The reception Chloe had received was less than welcoming, but amusing for everyone else. Harry, feeling it necessary to acknowledge the girl’s presence, had asked if she had any relatives at the station. Chloe, having realised the error of judgement he’d made, deadpanned that her dad was locked up in cell number four. It was the only time Alex had ever seen Harry’s face redden, but Chloe’s had matched it when she’d found out who she’d been speaking with.

It was true that Chloe looked younger than her twenty-six years, but once Harry had got to know her, he quickly learned there was a lot more to the young woman than met the eye.

Alex had always thought there was more to be discovered, but Chloe kept her personal life just that. And Alex could understand that.

‘The North Gate entrance is right in the city centre,’ Harry said, snapping Alex from her thoughts. ‘That would mean someone drove along the main road and turned into the park whilst carrying a corpse in their vehicle.’

Alex felt sick at the thought. She had seen this poor girl only shortly after her body had been dragged up from the river. It was going to be a long time before she stopped seeing her.

She forced her thoughts back to the park. There were no events held in Cooper’s Field during the winter, so that eliminated one group of vehicles. The words ‘maintaining and managing water flow’ meant nothing to Alex, but she would need to find out exactly what was involved. As for the nursery and the gardens, were gardeners even employed during the winter months? It had always seemed to Alex to be a seasonal sort of job. She had planted daffodil bulbs in her front garden one year and had been rewarded the following spring with seven tiny flowers that had managed the course of a week before wilting and giving up. It really didn’t qualify her as an authority on the subject.

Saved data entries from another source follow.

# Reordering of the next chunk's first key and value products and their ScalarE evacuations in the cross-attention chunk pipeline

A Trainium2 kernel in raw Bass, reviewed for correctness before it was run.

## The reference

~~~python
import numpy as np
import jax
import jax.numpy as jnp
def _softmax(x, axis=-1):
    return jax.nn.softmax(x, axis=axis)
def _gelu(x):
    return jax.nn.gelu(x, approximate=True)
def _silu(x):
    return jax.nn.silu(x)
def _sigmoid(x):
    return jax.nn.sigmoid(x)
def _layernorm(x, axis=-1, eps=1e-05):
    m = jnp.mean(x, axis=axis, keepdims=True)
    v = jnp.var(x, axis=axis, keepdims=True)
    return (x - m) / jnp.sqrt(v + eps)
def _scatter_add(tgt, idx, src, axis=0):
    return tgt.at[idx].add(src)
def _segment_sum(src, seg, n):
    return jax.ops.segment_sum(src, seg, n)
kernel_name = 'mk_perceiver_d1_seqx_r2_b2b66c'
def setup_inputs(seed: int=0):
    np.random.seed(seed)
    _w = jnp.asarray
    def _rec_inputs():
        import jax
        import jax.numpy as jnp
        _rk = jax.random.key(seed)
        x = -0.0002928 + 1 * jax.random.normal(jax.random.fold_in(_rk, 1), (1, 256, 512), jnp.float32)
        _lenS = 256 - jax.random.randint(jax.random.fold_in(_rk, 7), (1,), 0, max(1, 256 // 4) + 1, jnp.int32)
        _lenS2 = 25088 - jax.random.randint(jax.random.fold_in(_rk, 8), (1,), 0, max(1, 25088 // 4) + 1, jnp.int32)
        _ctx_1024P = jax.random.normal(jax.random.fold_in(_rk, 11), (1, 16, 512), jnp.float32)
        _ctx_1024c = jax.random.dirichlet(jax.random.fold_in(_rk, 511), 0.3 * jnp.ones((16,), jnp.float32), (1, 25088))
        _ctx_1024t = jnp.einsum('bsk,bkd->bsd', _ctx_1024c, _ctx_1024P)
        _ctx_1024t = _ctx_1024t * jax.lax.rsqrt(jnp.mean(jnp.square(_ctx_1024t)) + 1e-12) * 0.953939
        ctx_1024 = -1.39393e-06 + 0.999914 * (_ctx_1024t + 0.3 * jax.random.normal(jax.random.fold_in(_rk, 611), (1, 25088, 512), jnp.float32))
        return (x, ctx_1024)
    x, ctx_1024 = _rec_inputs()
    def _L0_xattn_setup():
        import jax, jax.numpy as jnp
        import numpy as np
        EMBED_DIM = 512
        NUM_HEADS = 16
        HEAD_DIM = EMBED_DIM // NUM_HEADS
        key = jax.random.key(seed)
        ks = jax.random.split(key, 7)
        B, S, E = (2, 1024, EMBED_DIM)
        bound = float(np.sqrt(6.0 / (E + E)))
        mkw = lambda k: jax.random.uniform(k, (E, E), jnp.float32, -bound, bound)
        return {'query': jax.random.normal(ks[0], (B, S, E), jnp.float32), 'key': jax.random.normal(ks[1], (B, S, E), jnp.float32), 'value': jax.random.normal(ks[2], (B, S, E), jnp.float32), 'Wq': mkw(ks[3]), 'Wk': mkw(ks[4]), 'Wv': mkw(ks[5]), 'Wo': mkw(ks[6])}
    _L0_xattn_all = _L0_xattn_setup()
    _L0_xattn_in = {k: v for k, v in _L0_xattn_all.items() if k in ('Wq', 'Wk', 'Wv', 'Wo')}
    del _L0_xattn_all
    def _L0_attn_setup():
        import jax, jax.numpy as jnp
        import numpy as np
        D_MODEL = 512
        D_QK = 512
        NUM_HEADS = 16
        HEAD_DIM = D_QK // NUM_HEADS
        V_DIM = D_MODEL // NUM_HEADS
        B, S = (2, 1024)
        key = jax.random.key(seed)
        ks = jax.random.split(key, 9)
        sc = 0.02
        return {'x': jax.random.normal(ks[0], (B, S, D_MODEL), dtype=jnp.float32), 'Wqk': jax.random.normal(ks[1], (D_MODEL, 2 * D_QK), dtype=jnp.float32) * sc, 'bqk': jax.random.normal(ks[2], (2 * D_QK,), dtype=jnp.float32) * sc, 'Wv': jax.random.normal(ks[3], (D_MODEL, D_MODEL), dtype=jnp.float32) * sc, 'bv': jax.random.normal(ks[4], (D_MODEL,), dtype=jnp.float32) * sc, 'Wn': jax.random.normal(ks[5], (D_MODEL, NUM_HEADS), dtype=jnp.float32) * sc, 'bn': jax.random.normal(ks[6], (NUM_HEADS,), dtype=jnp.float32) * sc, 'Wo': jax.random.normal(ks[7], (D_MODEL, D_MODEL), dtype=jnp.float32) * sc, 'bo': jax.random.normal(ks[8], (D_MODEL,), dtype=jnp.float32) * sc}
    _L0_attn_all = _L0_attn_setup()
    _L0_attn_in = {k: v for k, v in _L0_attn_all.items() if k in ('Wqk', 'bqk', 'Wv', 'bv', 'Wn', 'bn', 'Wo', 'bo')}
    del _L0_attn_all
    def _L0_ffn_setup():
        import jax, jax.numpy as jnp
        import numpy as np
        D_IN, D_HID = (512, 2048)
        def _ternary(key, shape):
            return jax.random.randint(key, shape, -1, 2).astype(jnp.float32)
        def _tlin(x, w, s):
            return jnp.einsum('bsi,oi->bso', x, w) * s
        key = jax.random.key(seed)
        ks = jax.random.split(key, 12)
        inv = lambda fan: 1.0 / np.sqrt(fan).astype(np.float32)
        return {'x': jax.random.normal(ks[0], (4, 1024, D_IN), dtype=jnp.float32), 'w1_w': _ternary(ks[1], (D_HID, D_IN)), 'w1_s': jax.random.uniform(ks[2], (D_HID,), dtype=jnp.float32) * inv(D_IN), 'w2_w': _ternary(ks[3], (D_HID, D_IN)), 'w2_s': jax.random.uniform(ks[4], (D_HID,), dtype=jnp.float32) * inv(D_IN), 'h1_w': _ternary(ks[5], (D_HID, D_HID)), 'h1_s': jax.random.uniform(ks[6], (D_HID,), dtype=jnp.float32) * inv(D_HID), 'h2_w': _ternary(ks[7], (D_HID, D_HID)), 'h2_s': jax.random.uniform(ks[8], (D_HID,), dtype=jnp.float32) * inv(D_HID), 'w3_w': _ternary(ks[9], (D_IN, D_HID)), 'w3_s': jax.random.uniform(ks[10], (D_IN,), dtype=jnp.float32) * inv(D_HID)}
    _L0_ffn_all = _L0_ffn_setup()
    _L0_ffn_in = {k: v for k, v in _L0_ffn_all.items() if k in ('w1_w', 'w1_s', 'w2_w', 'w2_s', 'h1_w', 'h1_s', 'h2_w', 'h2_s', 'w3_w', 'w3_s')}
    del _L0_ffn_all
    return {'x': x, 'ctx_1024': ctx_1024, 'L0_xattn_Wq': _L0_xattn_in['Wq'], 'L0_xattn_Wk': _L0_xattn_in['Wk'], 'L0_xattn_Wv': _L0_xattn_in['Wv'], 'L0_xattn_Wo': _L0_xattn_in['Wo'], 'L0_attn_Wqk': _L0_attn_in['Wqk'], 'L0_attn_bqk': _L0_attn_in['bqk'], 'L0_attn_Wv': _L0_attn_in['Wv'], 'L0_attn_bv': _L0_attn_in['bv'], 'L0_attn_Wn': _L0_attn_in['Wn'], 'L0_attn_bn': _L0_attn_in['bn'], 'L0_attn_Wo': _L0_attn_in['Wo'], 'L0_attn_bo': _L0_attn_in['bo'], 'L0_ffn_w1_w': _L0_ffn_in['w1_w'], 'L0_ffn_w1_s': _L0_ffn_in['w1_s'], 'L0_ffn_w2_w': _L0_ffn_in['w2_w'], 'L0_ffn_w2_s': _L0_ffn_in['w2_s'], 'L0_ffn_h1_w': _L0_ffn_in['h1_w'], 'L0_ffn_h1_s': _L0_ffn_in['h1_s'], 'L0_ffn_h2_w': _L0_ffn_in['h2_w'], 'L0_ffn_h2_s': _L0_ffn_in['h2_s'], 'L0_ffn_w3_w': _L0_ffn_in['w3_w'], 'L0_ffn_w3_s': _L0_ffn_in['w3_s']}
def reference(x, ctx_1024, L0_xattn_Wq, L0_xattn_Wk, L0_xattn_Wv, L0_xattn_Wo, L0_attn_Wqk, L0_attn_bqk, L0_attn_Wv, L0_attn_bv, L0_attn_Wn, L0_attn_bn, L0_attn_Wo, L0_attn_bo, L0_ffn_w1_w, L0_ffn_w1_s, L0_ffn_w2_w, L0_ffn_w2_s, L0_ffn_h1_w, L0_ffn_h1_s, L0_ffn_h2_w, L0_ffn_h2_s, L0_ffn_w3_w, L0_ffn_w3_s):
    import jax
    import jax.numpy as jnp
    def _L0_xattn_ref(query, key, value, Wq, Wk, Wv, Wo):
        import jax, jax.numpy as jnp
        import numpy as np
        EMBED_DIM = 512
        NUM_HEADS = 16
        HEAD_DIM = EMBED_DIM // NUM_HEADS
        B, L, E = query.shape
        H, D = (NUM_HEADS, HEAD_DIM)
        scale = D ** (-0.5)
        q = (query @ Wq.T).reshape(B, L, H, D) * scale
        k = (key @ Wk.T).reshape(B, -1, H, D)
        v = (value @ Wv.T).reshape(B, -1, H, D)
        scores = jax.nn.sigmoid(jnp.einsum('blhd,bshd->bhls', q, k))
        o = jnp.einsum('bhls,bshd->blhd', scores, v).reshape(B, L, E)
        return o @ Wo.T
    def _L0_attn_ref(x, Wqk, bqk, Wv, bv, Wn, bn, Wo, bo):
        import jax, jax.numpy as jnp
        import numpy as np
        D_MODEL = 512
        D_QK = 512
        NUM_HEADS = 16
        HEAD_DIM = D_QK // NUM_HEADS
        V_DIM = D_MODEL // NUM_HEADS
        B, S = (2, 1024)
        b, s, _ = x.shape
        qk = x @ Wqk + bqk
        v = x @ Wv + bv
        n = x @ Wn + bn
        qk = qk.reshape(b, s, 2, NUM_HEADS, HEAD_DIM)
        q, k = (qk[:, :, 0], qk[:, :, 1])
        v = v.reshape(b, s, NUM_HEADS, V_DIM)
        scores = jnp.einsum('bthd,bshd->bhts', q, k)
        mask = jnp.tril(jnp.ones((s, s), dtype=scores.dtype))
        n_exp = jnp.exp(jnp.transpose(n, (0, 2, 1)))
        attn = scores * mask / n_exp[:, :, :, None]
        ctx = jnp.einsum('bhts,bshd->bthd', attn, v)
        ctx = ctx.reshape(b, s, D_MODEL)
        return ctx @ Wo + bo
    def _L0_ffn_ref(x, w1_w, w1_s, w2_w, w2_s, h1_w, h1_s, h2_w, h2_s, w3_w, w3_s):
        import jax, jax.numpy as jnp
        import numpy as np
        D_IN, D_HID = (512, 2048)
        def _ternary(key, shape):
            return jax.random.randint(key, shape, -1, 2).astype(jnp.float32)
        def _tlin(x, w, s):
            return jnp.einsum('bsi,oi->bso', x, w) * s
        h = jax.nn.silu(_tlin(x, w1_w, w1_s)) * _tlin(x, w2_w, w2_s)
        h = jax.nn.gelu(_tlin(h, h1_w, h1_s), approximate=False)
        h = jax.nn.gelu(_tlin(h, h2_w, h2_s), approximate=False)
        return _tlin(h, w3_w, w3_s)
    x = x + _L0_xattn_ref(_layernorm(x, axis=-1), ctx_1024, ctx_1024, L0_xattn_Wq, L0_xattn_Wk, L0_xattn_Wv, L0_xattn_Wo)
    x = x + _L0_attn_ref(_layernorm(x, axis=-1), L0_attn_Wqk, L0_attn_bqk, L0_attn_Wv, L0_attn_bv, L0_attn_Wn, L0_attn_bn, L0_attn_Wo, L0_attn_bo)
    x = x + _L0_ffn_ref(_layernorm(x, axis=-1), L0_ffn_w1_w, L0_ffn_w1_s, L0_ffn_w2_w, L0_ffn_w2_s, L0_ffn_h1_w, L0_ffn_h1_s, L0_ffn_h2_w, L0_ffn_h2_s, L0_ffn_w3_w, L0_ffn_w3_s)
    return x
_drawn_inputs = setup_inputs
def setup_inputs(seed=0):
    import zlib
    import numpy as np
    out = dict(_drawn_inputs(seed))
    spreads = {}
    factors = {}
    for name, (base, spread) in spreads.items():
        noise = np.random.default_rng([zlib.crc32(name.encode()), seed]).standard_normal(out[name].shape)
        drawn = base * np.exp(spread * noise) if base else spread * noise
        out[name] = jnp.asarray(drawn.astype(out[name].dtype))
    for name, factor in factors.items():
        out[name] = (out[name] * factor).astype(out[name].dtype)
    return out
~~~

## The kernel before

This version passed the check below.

‘Let me find the street.’ Alex leaned across the desk and reached again for the keyboard. She searched for Boulevard de Nantes in Google Street View and located the place where a vehicle that might have transported the woman would have made its turn into the park. The access point was near a set of traffic lights, parallel with the pedestrianised top end of Queen Street, a popular shopping street in the middle of the city centre.

‘You’d think those traffic lights would have cameras,’ she said, ‘but possibly not. I’ll get on to it first thing in the morning, find out if they exist and whether the bloody things were actually turned on.’

And then what? she thought. The body had been in the water for anything up to two weeks, according to Helen Collier. Someone was going to have to sit through up to two weeks’ worth of CCTV footage in order to identify every vehicle that had entered the park during that time.